The New Player
The trend in mergers and acquisitions in healthcare continues to make headlines, altering geographic and competitive boundaries and, in general, disrupting established practice patterns in medicine. This is not necessarily a negative development—nor is it intrinsically good. Call it a mixed bag.
Hospital mergers are so pervasive that the standalone community hospital has become a rarity. Payors have merged to the extent that the Department of Justice is suing to stop the mergers of Aetna Inc./Humana Inc. and Anthem Inc./Cigna Corp on the grounds that they could lead to higher premiums. That brings us to physician practices.
Radiology Business Journal has ranked the 100 largest practices in radiology since 2012 and the 50 largest practices since 2009. While the increase in the median size of the 100 largest practices from 40.5 in 2012 to 47 in 2015 suggests organic growth, practice mergers likely propelled the median size of the 10 largest practices from 71 in 2009 to 97.5 in 2015.
Leaders of large practices that I have talked with over the years cite the need to enhance information technology capabilities, provide a single level of service across increasingly broad geographies and deepen leadership expertise in many domains, including billing and compliance (see articles, pages 8 and 34) and quality improvement (cover story, page 18). All of that takes cash, and in a private practice, that cash comes out of physicians’ pockets. Consolidation enables practices to spread the cost across a wider base.
Let the bundles begin
The pressure to contain costs in healthcare is only going to grow. The Wall Street Journal reported that U.S. public pension 20-year annualized returns are expected to drop to the lowest levels ever recorded. A few days ago in my home state of California, the California Public Employee’s Retirement System (CALPERS) reported a fiscal 2016 return of 0.6%. CALPERS has a funding gap of $112 billion.
As such, the news that CMS would initiate mandatory cardiac bundled payments for heart attacks and bypass surgeries should not come as a surprise. Hospitals in 98 randomly selected metropolitan areas will receive a lump sum for these care episodes. Target prices will be set each year based on historical regional and hospital-specific data related to the hospitalization and related care for 90 days post-discharge. Any savings will be retained by hospitals that meet quality metrics.
When it comes to finding targets for cost-containment initiatives, cardiac patients are low-hanging fruit. Writing in Health Affairs eight years ago about the Triple Aim, Berwick et al noted that congestive heart failure is the most common reason for admission of Medicare patients to a hospital, with 40% readmitted within 90 days.1 “[Congestive heart failure] is a prime example of what goes wrong when a health care system lacks the capacity to integrate its work over time and across sites of care,” the authors wrote.
The easy part is building the care protocols and hammering out the bundle. Bigger challenges begin after discharge.
When that bundle—or any other care-improvement initiative—is addressed, radiology needs to be there and prepared with evidence-based radiological care protocols, the data to support those protocols and the ability to articulate how its services and technological tools can contribute to the integration of that care across care settings after the patient leaves the hospital. Otherwise, the contract will go to the lowest bidder.
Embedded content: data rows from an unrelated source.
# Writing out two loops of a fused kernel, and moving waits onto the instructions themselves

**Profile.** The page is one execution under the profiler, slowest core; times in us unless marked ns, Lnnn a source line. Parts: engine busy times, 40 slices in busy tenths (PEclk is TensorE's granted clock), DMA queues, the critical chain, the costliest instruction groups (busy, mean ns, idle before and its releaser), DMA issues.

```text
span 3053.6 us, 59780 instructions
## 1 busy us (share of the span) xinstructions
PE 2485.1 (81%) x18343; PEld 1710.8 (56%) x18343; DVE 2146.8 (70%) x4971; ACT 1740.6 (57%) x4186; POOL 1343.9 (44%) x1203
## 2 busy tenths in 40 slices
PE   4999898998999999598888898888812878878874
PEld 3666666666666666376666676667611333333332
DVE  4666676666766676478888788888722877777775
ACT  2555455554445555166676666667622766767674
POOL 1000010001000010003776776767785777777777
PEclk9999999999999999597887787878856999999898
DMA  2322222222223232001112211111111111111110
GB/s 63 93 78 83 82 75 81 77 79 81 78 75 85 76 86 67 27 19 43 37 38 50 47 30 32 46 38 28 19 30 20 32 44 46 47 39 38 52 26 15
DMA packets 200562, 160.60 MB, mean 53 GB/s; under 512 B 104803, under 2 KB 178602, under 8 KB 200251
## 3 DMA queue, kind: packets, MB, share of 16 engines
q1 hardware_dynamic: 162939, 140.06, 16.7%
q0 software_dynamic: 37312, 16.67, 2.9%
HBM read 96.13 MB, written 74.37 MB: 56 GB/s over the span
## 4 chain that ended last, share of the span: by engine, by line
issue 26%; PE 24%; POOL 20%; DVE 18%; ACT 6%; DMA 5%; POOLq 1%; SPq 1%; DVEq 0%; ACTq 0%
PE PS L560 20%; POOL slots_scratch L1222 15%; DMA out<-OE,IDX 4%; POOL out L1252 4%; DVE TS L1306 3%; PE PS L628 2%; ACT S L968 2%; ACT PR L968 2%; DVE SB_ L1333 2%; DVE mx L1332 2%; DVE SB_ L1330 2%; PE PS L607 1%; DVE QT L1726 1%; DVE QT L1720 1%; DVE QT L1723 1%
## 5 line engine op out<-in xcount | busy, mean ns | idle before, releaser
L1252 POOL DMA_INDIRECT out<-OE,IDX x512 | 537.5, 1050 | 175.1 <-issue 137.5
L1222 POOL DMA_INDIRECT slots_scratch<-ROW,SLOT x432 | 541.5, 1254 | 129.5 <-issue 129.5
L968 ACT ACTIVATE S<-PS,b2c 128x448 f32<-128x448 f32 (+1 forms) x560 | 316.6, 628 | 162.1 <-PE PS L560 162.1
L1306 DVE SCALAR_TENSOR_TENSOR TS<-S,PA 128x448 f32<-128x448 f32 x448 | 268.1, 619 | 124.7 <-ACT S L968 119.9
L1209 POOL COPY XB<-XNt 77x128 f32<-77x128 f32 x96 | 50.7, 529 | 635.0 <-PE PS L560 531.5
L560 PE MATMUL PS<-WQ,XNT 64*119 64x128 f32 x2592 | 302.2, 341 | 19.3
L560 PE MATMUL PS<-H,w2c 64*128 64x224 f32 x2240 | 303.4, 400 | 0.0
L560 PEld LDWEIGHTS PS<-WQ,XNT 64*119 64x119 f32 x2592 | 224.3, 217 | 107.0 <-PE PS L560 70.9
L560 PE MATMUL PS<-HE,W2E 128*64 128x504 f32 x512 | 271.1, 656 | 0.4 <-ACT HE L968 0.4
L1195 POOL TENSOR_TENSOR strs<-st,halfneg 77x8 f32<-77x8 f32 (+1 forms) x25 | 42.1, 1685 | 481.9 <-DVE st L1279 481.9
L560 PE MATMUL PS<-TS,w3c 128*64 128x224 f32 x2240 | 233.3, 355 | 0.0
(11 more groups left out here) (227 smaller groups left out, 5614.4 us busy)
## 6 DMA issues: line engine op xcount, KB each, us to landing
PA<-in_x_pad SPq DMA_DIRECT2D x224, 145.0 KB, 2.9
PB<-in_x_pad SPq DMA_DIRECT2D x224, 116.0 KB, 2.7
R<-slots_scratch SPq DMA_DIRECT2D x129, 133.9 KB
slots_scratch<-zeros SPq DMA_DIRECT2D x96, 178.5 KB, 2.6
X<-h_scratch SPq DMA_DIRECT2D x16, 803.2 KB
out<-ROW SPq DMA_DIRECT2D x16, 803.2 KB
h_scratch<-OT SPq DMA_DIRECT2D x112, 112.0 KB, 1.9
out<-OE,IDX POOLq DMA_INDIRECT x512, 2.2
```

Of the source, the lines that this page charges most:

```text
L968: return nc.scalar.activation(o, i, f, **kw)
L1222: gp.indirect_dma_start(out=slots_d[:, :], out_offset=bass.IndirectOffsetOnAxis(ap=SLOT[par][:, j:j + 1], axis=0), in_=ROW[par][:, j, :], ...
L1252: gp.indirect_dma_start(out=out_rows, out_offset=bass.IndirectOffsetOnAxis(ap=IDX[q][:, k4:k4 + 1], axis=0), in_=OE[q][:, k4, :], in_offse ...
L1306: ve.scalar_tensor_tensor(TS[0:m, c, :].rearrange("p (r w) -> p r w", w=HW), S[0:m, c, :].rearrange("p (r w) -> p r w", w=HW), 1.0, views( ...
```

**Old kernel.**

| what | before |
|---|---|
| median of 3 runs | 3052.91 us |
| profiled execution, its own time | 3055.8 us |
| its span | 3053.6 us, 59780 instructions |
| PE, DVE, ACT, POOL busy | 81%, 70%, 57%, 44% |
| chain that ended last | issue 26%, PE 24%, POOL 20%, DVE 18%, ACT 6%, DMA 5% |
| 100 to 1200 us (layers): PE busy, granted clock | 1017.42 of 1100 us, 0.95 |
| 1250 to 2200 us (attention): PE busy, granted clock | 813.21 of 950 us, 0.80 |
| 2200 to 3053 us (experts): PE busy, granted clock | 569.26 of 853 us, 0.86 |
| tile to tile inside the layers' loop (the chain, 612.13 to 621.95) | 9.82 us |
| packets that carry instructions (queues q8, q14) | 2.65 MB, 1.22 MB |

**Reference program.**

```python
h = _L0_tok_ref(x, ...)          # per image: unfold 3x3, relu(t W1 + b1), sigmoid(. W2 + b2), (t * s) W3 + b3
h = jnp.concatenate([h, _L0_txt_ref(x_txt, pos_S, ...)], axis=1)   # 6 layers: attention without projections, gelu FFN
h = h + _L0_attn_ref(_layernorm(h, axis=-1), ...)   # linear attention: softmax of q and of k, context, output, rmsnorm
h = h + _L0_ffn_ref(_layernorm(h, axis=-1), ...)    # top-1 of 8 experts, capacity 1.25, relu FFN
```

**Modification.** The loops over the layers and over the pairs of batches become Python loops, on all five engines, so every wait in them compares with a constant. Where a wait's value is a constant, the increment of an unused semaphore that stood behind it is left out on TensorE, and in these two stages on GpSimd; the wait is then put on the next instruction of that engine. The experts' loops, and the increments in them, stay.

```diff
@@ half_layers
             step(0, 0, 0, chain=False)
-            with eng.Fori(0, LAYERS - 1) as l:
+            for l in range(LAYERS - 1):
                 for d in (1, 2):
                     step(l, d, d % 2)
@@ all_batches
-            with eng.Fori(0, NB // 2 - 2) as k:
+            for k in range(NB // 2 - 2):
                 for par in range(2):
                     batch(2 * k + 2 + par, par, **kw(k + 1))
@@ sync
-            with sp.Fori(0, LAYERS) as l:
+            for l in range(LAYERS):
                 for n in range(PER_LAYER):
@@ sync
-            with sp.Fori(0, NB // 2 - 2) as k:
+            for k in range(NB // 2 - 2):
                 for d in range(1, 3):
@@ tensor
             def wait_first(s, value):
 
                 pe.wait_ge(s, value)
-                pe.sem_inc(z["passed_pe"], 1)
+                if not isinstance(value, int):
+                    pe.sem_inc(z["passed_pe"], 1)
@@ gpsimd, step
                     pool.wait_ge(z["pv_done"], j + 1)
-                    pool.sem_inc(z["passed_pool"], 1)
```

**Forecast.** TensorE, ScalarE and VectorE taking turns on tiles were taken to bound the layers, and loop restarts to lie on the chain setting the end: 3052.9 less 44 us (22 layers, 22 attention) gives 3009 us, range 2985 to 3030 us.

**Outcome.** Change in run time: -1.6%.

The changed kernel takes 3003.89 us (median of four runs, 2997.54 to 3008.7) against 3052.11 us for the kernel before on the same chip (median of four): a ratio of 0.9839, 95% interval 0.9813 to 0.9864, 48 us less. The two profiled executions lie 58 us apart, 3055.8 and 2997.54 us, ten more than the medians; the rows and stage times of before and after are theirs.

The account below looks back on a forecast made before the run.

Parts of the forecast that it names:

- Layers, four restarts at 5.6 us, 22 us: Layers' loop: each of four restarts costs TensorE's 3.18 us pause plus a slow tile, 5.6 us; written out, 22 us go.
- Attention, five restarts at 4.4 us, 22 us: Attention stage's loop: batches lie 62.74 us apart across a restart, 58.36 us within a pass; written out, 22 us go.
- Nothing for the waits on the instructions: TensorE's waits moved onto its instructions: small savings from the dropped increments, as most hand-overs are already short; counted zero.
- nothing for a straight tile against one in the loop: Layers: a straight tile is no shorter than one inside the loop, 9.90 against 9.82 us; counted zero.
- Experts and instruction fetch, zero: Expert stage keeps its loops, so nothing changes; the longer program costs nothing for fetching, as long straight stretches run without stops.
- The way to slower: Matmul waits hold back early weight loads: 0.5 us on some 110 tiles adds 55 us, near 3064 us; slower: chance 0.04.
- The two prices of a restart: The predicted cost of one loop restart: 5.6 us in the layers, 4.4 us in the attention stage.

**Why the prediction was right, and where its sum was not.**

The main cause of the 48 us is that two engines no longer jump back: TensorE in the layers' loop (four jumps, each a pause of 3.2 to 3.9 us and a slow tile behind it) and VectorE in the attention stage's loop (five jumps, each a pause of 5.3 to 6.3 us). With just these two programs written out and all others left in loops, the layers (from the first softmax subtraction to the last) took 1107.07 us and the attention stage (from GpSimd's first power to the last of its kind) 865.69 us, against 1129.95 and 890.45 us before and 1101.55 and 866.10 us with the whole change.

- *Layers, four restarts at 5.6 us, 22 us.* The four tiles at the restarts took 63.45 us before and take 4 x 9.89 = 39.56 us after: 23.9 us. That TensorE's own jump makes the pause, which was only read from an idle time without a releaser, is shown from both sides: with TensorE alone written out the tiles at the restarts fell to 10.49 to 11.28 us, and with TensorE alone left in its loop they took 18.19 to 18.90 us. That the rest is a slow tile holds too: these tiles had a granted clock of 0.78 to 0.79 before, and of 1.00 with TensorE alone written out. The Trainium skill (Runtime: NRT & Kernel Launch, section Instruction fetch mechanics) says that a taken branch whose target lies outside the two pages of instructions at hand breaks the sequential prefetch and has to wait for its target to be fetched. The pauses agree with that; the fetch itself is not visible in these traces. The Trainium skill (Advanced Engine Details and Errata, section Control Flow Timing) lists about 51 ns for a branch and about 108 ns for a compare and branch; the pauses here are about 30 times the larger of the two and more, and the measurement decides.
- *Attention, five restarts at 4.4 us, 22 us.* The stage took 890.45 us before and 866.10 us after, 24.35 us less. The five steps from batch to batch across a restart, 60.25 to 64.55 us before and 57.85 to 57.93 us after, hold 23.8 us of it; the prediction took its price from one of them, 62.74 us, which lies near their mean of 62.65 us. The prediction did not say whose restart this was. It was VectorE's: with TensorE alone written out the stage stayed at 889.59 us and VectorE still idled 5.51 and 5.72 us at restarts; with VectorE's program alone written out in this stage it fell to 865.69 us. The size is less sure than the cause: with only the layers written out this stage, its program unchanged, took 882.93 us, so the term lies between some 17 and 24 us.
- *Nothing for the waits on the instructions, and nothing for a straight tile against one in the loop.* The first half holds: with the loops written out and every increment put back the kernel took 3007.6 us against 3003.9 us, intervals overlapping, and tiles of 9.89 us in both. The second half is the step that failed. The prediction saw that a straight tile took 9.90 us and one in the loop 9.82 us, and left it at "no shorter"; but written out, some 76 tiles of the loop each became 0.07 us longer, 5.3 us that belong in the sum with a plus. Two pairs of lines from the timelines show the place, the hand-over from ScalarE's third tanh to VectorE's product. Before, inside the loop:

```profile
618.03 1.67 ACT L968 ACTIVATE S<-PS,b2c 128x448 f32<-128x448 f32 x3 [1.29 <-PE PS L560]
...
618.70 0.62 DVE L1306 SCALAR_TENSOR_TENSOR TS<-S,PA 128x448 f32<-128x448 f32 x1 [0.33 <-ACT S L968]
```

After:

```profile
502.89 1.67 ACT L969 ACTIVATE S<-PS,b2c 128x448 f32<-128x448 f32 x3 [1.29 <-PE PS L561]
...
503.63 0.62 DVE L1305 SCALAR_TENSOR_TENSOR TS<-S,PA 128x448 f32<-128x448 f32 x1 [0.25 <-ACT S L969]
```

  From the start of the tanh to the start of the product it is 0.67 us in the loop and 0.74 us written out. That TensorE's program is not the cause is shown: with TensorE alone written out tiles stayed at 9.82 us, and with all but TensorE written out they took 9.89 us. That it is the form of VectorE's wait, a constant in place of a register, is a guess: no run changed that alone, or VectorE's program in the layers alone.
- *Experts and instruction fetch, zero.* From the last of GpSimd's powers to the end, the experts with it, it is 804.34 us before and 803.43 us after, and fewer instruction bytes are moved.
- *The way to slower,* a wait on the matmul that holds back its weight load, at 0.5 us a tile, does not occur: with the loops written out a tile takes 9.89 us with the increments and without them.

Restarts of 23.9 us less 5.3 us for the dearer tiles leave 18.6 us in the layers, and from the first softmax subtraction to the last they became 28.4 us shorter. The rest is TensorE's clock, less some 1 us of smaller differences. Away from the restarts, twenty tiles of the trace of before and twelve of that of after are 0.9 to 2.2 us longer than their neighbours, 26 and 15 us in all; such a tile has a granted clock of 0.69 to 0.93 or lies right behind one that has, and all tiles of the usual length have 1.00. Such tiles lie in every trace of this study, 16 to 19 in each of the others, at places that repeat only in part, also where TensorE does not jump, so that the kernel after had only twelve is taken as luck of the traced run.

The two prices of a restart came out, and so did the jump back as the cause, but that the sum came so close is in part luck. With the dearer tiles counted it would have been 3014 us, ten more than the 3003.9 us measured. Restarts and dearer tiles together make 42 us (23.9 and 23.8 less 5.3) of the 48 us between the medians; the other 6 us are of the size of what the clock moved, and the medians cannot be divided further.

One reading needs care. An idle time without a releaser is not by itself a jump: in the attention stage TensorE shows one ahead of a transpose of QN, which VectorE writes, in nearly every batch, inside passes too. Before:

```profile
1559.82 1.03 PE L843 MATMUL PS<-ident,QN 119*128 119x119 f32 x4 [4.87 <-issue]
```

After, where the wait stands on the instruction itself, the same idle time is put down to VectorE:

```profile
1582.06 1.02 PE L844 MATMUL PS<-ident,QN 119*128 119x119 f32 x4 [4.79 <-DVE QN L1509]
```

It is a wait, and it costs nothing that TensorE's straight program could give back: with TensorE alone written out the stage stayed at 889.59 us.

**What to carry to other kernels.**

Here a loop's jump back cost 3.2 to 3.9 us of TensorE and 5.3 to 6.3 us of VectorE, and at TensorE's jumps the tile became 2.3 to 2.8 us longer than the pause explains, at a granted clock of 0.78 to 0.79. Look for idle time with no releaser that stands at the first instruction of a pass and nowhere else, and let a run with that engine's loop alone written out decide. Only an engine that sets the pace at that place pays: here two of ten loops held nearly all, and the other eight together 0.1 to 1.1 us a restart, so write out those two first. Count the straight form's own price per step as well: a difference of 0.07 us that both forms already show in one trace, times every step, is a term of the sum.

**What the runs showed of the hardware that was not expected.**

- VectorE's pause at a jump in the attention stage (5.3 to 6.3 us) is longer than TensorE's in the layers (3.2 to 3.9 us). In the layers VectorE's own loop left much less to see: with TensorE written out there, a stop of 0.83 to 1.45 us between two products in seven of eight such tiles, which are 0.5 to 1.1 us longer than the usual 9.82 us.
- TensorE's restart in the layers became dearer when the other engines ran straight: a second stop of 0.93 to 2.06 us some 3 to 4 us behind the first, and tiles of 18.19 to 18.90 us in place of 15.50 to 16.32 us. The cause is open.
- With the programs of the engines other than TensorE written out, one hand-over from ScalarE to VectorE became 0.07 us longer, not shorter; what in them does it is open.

It’s really as simple as that.
Three Doors
Working all of this out is going to take time, resources, the ability to innovate and strong, motivated leadership. We’ve seen examples all over the country of large practices—led by strong leaders—growing and innovating. A new path is emerging, one of alignment with other like-minded practices under an umbrella organization that manages quality, billing and other administrative functions.
Some practices, however, will not have the will or the interest to get into the new game; some will prefer to focus on reading studies. Those practices should expect to receive a knock on the door from an increasingly eager suitor—private equity (see article, page 10).
Private equity-backed radiology-services providers—and they are growing—offer to provide the cash for the investments that radiology practices will need to succeed under value-based payment. The upside may be limited to whatever you can negotiate, but the downside is limited too.
These players are looking for exactly what your practice is looking for—skilled radiologists, particularly those with leadership skills. Of course, there is nothing to prevent a private practice with good leadership and a solid plan to go shopping for its own cash infusion.
Moving forward, let reason, not fear, guide your decisions. It’s good to have options.